His eyes could have belonged to a dead man, they were so fixed. He didn’t seem to be breathing. I hovered there an inch or so over the floor.

Even though I’m often frightened, I have never been afraid of Fearless. I felt such a deep kinship with him that he never scared me.

When he let me go I stumbled but remained on my feet.

“Where is she?” he asked.

“Ambulance took her,” I said. “Gella went with them.”

“What you got?”

I considered my words carefully then. I knew he was close to killing, and I was taught never to point a loaded weapon at somebody unless I intended to shoot.

“Grove called me. He’s gonna meet us at the Charles Diner at nine.”

“He do this?”

“Naw. Naw, I don’t think so.”

“He know who did it?”

Before I could answer, Blood started barking and Morris Greenspan rushed in.

“Blood!” Fearless commanded, and the dog, still growling, stood down.

“Where?” Morris Greenspan asked. He was looking around the room. His eyes stopped on the floor of the den. “Gella said it was in there.”

The big, sloppy man was nearly in shock. His eyes were wide and his voice was strained to cracking. He lurched into the den and looked around, twisting from side to side.

“What happened?” he shouted, and then he fell to the floor just like a two-year-old throwing a tantrum. “What happened?”

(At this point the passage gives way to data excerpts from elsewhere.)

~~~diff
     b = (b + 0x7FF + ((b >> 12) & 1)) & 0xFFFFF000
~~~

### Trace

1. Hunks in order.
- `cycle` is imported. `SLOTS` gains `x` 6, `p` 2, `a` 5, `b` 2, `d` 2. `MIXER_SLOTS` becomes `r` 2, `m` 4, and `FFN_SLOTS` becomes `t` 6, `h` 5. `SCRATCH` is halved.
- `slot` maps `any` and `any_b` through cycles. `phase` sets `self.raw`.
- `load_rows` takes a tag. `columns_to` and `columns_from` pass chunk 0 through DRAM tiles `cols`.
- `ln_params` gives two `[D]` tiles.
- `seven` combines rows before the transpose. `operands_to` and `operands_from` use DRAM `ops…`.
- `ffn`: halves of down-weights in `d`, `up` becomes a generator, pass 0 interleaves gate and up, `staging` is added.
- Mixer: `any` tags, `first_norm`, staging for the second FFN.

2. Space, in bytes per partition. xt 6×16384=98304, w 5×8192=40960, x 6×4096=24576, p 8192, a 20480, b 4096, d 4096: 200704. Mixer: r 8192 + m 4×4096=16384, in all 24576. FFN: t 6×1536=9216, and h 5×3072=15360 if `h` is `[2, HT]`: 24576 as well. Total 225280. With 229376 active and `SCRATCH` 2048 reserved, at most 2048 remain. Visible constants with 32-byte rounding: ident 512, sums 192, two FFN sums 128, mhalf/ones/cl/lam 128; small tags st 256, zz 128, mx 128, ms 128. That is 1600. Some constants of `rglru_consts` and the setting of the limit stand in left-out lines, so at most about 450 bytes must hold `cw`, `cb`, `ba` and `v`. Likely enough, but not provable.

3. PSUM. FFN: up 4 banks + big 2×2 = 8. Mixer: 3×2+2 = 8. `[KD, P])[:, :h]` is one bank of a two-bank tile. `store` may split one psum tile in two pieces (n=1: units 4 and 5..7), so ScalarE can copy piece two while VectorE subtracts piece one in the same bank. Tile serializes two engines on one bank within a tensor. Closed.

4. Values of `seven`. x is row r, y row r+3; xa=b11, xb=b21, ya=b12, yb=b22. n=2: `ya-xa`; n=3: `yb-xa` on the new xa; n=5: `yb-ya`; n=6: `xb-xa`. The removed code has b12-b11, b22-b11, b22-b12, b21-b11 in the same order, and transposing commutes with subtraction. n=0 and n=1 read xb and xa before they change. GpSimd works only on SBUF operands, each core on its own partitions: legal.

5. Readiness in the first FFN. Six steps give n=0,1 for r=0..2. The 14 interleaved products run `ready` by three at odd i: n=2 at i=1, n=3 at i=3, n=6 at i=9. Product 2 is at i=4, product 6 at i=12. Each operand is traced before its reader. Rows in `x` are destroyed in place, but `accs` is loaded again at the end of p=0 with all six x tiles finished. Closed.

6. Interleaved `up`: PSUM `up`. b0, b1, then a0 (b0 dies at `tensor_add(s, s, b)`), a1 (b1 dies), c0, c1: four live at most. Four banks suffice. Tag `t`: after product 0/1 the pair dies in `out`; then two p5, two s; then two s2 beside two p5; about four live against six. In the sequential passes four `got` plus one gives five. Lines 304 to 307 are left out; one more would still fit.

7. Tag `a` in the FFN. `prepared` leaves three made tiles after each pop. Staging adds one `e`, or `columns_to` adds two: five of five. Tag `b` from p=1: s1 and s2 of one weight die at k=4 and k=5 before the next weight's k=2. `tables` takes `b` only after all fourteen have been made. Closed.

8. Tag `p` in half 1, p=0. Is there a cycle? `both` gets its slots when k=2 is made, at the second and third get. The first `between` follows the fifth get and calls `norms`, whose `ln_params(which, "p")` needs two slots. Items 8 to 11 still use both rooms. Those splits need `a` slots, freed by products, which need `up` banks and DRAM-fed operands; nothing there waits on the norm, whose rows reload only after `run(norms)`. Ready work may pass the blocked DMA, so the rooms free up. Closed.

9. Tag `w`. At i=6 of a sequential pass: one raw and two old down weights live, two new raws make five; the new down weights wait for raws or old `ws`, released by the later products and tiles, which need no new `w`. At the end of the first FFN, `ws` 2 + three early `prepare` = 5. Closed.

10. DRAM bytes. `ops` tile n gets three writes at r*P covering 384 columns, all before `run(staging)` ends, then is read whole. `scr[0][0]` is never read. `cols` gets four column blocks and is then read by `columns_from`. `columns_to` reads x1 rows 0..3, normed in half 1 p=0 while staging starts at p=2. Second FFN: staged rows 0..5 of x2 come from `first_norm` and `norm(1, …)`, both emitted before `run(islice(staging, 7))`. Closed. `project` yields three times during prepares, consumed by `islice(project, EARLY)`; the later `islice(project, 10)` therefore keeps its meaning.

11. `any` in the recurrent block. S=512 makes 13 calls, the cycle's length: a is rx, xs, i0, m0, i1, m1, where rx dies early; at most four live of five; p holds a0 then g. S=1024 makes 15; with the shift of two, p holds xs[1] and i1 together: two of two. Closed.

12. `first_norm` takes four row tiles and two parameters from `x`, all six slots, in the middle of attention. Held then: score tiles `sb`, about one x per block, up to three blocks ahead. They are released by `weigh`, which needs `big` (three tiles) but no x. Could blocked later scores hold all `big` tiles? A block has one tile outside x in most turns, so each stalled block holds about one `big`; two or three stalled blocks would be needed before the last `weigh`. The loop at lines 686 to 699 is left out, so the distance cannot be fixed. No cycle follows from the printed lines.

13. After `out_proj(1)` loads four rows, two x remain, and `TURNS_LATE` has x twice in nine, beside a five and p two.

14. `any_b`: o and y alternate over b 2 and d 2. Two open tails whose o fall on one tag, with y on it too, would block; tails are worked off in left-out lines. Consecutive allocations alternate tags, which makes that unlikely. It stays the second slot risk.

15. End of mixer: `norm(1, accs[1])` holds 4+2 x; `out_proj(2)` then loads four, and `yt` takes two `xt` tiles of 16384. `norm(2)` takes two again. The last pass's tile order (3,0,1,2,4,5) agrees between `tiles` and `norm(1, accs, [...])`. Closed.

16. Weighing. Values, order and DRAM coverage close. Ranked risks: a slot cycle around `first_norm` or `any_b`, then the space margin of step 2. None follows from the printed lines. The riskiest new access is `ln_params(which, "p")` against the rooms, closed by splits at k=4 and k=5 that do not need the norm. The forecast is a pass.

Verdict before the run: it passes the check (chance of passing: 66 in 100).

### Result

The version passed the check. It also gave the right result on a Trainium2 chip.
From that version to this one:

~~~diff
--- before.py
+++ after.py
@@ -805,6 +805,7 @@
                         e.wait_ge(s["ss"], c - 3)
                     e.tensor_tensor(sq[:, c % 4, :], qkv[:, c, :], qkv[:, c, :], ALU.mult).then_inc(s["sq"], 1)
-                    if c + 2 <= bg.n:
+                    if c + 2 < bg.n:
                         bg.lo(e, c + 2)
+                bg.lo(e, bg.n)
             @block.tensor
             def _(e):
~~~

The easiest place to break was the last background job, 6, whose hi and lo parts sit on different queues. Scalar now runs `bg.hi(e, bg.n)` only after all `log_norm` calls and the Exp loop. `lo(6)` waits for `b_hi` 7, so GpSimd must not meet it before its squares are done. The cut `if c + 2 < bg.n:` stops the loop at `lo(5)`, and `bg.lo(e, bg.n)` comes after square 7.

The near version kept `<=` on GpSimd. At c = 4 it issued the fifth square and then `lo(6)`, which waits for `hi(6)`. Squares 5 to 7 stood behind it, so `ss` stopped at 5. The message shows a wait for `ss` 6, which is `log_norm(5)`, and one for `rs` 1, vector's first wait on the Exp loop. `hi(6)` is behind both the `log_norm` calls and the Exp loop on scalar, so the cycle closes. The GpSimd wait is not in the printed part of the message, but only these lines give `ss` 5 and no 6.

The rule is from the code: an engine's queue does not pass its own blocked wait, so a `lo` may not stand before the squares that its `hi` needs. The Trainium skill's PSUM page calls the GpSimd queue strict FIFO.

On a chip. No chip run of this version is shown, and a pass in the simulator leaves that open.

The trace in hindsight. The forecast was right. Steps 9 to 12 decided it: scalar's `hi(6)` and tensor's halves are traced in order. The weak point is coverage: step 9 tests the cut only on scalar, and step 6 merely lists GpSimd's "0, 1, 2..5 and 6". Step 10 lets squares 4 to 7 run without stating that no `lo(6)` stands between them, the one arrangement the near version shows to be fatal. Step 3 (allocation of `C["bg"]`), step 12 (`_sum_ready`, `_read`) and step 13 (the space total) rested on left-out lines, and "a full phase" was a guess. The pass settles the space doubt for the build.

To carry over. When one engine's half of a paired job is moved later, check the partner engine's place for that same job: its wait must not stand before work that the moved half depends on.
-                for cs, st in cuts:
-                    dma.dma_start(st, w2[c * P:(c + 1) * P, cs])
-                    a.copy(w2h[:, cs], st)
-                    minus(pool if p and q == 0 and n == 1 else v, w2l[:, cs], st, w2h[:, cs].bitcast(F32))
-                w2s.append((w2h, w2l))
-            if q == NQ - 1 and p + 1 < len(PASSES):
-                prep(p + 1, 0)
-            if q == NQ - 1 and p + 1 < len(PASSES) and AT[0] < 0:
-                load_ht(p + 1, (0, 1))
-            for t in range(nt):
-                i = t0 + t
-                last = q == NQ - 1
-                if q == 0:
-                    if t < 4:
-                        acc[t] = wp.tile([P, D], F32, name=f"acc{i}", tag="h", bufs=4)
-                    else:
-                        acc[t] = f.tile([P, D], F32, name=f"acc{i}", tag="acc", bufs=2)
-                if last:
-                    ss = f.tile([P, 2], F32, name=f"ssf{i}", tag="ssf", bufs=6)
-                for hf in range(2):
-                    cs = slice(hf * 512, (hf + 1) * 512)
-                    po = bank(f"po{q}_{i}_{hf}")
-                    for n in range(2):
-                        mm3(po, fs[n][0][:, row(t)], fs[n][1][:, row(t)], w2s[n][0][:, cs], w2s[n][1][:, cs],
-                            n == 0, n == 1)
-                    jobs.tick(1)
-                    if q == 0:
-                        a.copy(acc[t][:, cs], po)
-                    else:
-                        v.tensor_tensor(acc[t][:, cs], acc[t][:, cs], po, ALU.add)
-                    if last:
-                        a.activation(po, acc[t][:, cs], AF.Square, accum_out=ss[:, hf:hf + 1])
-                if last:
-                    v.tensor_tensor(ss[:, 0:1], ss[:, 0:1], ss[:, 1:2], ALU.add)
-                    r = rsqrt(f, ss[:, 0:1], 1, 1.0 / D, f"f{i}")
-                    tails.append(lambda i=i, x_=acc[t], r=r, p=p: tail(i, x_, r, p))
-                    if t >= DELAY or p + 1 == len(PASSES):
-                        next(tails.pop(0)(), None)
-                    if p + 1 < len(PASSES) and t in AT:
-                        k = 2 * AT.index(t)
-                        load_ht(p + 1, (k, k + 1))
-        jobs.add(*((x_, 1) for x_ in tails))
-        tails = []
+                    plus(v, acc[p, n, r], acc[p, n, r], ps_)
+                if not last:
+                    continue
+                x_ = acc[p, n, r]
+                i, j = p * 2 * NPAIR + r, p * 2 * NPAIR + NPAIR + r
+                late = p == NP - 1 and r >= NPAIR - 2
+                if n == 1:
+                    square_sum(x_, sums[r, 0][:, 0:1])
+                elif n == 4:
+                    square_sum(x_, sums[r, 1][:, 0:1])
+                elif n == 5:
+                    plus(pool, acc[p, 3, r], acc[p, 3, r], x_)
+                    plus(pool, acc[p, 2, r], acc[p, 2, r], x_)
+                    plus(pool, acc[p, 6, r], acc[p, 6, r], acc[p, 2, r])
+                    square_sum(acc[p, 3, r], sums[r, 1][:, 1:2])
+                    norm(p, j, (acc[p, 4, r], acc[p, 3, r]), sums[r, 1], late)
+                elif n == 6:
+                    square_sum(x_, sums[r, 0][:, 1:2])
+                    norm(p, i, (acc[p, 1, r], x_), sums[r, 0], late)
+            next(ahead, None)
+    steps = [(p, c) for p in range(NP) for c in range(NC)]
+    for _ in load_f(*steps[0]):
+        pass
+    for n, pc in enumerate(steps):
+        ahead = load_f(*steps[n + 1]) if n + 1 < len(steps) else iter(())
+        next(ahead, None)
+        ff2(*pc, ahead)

He jerked and flailed around on the carpet for a while, but I didn’t mind. At least the spectacle distracted Fearless. After a minute or so we helped Morris back to his feet and sat him down in a chair.

“Why would anyone… how could they?” he said, and then he cried in earnest.

It was a deep, mournful wailing with no modesty or shame. He cried from his eyes and nose and mouth. He bent forward in the chair and called out for his Fanny, his Hedva. It was more like a pagan priest who had witnessed the death of his patron deity than a man who’d lost an in-law.

It was a full ten minutes before the lament subsided.

“How did you hear about it?” I asked.

“Gella called me at work from the hospital. She said that they were taking her to the police station to talk.”

“What did she tell you?”

“That Hedva was dead!” he declared.

“Did she want you to pick her up or meet her?”

“She, she… I guess.”

“Then why did you come here?”

“I thought I could do something. I hoped I could do something. I wanted to help.”

“But she’s dead, man,” I said. The anger probably came from my own frustration. “She’s dead, and your wife needs help down at the cops.”

“Leave him alone, Paris,” Fearless said.

Blood growled to back up his new master’s command, but he wasn’t sure if he was growling at me or Morris.

“No,” Morris said. “He’s right. I should go.”

“You better not drive,” Fearless said. “We’ll take you.”

GELLA WASN’T too much better off than her husband. She was sitting at the far end of the long bench in the entrance room of the Boyleston Heights precinct. There were a few others seated here and there. Mostly Mexicans. Mostly women. Waiting for their men, I guess. Nobody seemed happy.

One young woman, she couldn’t have been twenty-five, had four small children running around, a toddler holding on to her skirts, and a baby in her arms. The children laughed and played on the hard floor, explored the area in front of the sergeant’s desk, and watched as three brown men were brought in in chains.